An economist by training, the 66-year-old developed her image for toughness and efficiency as chief of staff to former president Luiz Inacio Lula da Silva, who picked her to succeed him after presiding over eight years of prosperity and landmark gains against poverty.

She is known as a meticulous manager who upbraids her ministers in public when they fall short of her standards.

But Rousseff, who lacks the natural charisma of her predecessor and mentor, is battling voters' frustration over a recession, corruption and poor public services heading into a tight run-off against business favorite Aecio Neves on October 26.

Under Lula's tutelage, she has responded by developing a warmer campaign style.

Heading into Sunday's first-round election, which she won with 42 percent of the vote to Neves's 34 percent, Rousseff showed her lighter side.

Opening up to journalists and voters, she discussed her leisure activities -- she loves "Game of Thrones" and literature, saying "I can't sleep without reading" -- and even confessed to once escaping the presidential palace on the back of a friend's Harley-Davidson, cruising through the streets of Brasilia unnoticed.

She has also alluded more frequently to her imprisonment under the military regime, a topic she once avoided.

When opponents jeered her during the opening ceremony of the World Cup in June, she responded by saying: "I have come up against hugely difficult situations in my life, including attacks which took me to the limit physically.

"Nothing knocked me out of my stride."

 

  'Something different' 

 

Born December 14, 1947 to a Brazilian mother and a Bulgarian businessman father, Rousseff grew up comfortably middle class in the southeastern city of Belo Horizonte.

She developed her political spine as a Marxist militant opposed to the 1964-1985 dictatorship.

She was arrested in January 1970 and sentenced to prison for belonging to a violent underground group responsible for murders and bank robberies.

The judge who found her guilty of crimes against the regime dubbed her the "high priestess of subversion," journalist Ricardo Amaral noted in a biography.

The book showed a bespectacled Rousseff aged 22 staring defiantly at her military judges.

After nearly three years behind bars, during which she said she was tortured by electric shocks, Rousseff was released at the end of 1972.

She resumed her political path and eventually joined Lula's Workers' Party, rising through its ranks.

When Lula became president in 2002, he named Rousseff his energy minister and then, in 2005, his cabinet chief.

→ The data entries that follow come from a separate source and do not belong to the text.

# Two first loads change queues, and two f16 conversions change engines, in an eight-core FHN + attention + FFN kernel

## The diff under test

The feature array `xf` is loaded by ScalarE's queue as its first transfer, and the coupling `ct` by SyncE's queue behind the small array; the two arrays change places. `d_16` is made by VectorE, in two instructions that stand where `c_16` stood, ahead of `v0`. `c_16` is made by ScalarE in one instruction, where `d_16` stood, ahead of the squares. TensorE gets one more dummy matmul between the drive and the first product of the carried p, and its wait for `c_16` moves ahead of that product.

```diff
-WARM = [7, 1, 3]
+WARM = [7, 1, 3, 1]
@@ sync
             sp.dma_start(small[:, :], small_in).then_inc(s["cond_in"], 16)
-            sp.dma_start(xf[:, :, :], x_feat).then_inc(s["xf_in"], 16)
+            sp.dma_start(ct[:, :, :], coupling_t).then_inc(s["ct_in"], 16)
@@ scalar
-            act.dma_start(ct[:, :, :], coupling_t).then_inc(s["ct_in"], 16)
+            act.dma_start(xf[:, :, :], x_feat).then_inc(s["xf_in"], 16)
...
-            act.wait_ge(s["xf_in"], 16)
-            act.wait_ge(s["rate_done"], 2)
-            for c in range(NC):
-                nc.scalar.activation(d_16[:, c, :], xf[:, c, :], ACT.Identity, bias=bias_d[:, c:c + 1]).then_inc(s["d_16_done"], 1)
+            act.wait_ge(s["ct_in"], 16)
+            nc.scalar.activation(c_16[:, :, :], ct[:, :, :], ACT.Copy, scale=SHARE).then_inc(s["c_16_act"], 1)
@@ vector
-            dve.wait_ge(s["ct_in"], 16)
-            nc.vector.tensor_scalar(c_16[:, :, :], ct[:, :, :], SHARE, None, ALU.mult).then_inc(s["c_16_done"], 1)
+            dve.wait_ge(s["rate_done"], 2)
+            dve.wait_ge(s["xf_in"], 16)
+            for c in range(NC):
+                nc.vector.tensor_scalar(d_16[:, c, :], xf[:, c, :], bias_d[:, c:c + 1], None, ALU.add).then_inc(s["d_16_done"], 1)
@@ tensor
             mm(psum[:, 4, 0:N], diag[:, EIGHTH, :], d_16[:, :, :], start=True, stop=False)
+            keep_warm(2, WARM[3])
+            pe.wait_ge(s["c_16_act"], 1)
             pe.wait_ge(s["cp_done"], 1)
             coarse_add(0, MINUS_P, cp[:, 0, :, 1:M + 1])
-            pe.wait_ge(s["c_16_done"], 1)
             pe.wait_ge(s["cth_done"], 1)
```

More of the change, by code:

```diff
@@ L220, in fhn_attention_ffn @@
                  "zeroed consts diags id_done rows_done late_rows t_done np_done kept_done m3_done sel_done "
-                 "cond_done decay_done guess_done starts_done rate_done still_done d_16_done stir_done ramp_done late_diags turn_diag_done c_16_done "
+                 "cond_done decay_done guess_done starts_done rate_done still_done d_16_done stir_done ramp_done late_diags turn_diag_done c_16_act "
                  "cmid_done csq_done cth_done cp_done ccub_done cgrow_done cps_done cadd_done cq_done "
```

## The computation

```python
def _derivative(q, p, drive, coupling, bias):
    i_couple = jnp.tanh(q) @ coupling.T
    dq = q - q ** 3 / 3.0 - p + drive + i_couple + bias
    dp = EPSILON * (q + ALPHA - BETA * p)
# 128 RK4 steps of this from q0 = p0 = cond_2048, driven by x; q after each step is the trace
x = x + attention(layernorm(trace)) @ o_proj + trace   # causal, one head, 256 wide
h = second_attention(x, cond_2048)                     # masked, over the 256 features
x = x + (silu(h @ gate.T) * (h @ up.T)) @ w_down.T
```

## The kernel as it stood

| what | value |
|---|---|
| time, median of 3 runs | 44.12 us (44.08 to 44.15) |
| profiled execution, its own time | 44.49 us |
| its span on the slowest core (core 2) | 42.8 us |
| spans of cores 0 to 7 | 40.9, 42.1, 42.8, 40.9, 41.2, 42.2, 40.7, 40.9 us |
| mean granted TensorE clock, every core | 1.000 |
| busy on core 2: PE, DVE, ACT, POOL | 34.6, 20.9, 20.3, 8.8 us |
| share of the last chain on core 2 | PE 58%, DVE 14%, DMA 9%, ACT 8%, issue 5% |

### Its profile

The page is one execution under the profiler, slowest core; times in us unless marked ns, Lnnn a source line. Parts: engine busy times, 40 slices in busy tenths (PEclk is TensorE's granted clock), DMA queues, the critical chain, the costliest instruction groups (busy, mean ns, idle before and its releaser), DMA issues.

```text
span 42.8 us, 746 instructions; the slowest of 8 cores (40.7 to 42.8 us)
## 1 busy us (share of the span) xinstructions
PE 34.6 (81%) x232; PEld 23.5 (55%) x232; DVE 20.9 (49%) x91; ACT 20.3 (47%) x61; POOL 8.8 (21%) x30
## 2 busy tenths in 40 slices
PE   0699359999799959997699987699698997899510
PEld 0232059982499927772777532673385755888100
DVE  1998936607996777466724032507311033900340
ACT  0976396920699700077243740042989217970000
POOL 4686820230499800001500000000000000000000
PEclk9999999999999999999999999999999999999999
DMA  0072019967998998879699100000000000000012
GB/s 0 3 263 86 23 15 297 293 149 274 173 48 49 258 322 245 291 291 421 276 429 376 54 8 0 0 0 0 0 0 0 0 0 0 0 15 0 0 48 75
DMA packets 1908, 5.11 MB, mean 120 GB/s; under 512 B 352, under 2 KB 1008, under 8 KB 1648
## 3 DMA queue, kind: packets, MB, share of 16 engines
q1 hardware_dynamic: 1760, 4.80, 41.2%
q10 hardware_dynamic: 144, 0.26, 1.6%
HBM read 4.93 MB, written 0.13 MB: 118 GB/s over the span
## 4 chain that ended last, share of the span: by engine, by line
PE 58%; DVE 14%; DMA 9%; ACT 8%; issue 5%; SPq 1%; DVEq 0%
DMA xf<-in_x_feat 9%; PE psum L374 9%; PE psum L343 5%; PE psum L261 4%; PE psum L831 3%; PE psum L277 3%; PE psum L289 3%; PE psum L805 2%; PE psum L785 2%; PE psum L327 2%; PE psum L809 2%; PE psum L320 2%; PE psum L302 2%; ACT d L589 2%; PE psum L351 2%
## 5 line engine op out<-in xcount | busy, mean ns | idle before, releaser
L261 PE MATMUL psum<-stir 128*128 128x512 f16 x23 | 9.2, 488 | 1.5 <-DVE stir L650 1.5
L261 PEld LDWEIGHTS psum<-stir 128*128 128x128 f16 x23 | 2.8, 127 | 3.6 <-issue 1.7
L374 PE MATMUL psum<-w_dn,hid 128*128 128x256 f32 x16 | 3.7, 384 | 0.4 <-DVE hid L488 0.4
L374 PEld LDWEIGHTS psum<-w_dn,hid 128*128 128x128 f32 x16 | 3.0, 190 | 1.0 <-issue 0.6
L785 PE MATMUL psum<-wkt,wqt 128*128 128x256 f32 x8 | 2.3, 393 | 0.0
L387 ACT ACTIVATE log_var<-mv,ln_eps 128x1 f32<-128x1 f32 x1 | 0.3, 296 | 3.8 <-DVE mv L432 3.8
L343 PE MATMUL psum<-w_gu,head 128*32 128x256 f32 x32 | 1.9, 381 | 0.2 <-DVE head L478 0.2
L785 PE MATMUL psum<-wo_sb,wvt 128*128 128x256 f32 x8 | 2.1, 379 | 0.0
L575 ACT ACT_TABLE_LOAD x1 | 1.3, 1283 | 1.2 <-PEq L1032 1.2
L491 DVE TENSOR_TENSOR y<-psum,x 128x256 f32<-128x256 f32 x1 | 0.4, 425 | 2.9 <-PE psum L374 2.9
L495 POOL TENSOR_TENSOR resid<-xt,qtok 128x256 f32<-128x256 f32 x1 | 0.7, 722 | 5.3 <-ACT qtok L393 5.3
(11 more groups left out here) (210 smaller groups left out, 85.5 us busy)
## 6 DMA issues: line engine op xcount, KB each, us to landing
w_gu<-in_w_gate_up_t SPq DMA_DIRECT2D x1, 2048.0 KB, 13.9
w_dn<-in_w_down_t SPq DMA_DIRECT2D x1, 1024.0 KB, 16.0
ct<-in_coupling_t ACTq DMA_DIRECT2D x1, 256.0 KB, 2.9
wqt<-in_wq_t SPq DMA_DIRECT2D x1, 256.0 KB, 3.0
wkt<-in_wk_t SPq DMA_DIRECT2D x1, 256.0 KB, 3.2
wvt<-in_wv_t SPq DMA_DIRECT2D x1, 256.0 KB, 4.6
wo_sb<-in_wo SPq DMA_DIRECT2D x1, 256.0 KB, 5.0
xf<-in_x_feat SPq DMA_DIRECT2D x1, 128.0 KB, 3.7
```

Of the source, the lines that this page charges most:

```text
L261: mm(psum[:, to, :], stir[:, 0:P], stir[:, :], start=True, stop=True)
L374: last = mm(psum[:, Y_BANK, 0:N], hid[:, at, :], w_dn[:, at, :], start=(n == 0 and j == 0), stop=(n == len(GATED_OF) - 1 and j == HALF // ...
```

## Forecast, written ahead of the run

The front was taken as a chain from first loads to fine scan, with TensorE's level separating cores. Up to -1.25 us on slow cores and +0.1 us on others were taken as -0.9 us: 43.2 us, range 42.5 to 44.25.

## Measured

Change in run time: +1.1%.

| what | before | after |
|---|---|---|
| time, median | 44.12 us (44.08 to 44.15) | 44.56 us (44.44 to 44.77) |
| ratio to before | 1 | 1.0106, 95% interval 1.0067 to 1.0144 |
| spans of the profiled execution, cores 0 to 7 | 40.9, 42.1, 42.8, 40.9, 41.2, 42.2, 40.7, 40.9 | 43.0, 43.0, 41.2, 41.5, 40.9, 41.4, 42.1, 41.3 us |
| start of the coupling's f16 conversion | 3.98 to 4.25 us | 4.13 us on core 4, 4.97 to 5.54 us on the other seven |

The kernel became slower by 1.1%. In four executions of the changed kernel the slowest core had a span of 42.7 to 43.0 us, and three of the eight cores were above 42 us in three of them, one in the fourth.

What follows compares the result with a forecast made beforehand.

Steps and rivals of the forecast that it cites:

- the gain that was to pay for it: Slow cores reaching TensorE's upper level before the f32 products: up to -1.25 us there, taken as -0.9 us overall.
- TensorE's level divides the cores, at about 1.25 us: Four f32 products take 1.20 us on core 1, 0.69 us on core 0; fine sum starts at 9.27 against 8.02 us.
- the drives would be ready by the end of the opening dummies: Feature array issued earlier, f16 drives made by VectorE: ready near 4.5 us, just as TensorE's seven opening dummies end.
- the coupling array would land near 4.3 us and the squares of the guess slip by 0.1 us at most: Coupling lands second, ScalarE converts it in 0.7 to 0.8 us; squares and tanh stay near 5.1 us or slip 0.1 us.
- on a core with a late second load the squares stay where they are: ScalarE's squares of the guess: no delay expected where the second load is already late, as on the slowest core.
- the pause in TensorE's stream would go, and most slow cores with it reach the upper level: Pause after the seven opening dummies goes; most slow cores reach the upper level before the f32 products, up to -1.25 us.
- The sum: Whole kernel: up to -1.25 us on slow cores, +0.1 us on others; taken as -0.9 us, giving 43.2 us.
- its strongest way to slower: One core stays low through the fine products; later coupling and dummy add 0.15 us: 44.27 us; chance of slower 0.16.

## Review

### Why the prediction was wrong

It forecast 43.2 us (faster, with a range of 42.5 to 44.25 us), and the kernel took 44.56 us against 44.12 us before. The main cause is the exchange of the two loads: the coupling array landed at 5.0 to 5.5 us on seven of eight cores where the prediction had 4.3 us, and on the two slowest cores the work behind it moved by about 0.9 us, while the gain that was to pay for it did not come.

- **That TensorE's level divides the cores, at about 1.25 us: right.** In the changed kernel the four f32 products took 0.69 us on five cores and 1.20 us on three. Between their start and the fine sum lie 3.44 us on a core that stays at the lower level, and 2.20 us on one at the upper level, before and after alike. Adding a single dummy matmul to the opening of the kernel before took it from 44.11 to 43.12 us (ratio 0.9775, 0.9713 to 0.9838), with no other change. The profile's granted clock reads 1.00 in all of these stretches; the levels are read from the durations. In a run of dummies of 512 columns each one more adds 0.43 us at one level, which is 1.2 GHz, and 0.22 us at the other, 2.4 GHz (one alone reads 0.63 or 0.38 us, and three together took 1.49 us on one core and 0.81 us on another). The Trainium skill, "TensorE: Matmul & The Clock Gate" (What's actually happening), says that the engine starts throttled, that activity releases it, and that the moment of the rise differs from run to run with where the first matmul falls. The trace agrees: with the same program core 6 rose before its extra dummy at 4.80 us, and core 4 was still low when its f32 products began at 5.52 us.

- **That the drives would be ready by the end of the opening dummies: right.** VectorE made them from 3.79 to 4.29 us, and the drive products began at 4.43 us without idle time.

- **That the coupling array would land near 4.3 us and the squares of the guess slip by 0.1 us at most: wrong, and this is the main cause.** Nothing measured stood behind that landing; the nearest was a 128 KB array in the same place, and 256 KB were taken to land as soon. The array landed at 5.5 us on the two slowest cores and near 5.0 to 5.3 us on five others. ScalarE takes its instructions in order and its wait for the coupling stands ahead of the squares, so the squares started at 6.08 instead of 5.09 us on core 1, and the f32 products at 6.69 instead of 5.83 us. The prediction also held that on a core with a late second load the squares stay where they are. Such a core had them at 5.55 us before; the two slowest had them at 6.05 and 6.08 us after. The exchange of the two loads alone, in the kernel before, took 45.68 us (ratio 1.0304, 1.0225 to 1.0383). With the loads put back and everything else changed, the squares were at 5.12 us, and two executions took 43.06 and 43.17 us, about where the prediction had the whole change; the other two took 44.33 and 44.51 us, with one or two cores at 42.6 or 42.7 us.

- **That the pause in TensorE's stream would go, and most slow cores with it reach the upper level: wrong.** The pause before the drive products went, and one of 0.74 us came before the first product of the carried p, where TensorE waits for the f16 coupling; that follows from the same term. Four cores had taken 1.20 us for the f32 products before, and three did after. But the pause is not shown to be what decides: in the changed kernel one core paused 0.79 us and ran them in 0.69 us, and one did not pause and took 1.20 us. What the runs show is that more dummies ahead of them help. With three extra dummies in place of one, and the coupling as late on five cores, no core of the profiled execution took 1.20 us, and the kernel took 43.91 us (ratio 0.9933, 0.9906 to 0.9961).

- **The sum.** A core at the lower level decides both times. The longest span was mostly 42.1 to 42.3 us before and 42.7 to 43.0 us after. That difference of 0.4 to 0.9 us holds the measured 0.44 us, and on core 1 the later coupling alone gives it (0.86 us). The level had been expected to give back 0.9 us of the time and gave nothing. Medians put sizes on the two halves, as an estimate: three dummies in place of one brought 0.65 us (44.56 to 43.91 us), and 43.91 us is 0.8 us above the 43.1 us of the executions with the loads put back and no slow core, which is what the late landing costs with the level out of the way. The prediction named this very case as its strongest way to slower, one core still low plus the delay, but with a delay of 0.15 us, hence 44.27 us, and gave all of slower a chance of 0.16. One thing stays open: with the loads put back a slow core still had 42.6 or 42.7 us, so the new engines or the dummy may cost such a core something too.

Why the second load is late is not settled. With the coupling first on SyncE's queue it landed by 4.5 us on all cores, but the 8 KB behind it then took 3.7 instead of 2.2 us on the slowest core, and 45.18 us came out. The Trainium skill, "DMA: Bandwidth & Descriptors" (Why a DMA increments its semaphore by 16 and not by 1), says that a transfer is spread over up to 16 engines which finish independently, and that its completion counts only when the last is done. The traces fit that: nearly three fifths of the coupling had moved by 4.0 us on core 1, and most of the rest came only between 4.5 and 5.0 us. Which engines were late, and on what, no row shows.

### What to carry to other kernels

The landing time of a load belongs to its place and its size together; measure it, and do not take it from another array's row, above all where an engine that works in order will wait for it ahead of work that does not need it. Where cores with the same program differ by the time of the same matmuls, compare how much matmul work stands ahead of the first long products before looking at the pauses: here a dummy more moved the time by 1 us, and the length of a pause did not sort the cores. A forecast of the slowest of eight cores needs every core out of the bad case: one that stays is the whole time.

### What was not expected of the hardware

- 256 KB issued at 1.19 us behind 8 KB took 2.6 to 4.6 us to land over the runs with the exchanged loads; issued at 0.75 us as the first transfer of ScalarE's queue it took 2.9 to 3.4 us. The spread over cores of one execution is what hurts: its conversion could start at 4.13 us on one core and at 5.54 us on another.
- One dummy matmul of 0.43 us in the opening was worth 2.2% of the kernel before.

"She came here with her little computer," Lula said after he appointed Rousseff to her first cabinet post in 2003. "She started to talk and I felt something different in her."

To bring her out of his shadow and into the spotlight ahead of the 2010 campaign, Lula made sure she was by his side when he cut ribbons on big public works projects.

To smooth her somewhat lumbering image, Rousseff underwent a cosmetic makeover, whitening her teeth, redoing her hair, ditching glasses for contact lenses and having wrinkles removed from her brow.

The effect made her look much younger than the year before the campaign, when she was diagnosed with lymphatic cancer and endured chemotherapy that forced her to cover up hair loss with a wig -- which she at times used for self-deprecating jokes.

Twice married, Rousseff has a daughter, Paula, from a 30-year relationship with ex-husband and fellow anti-dictatorship dissident Carlos de Araujo.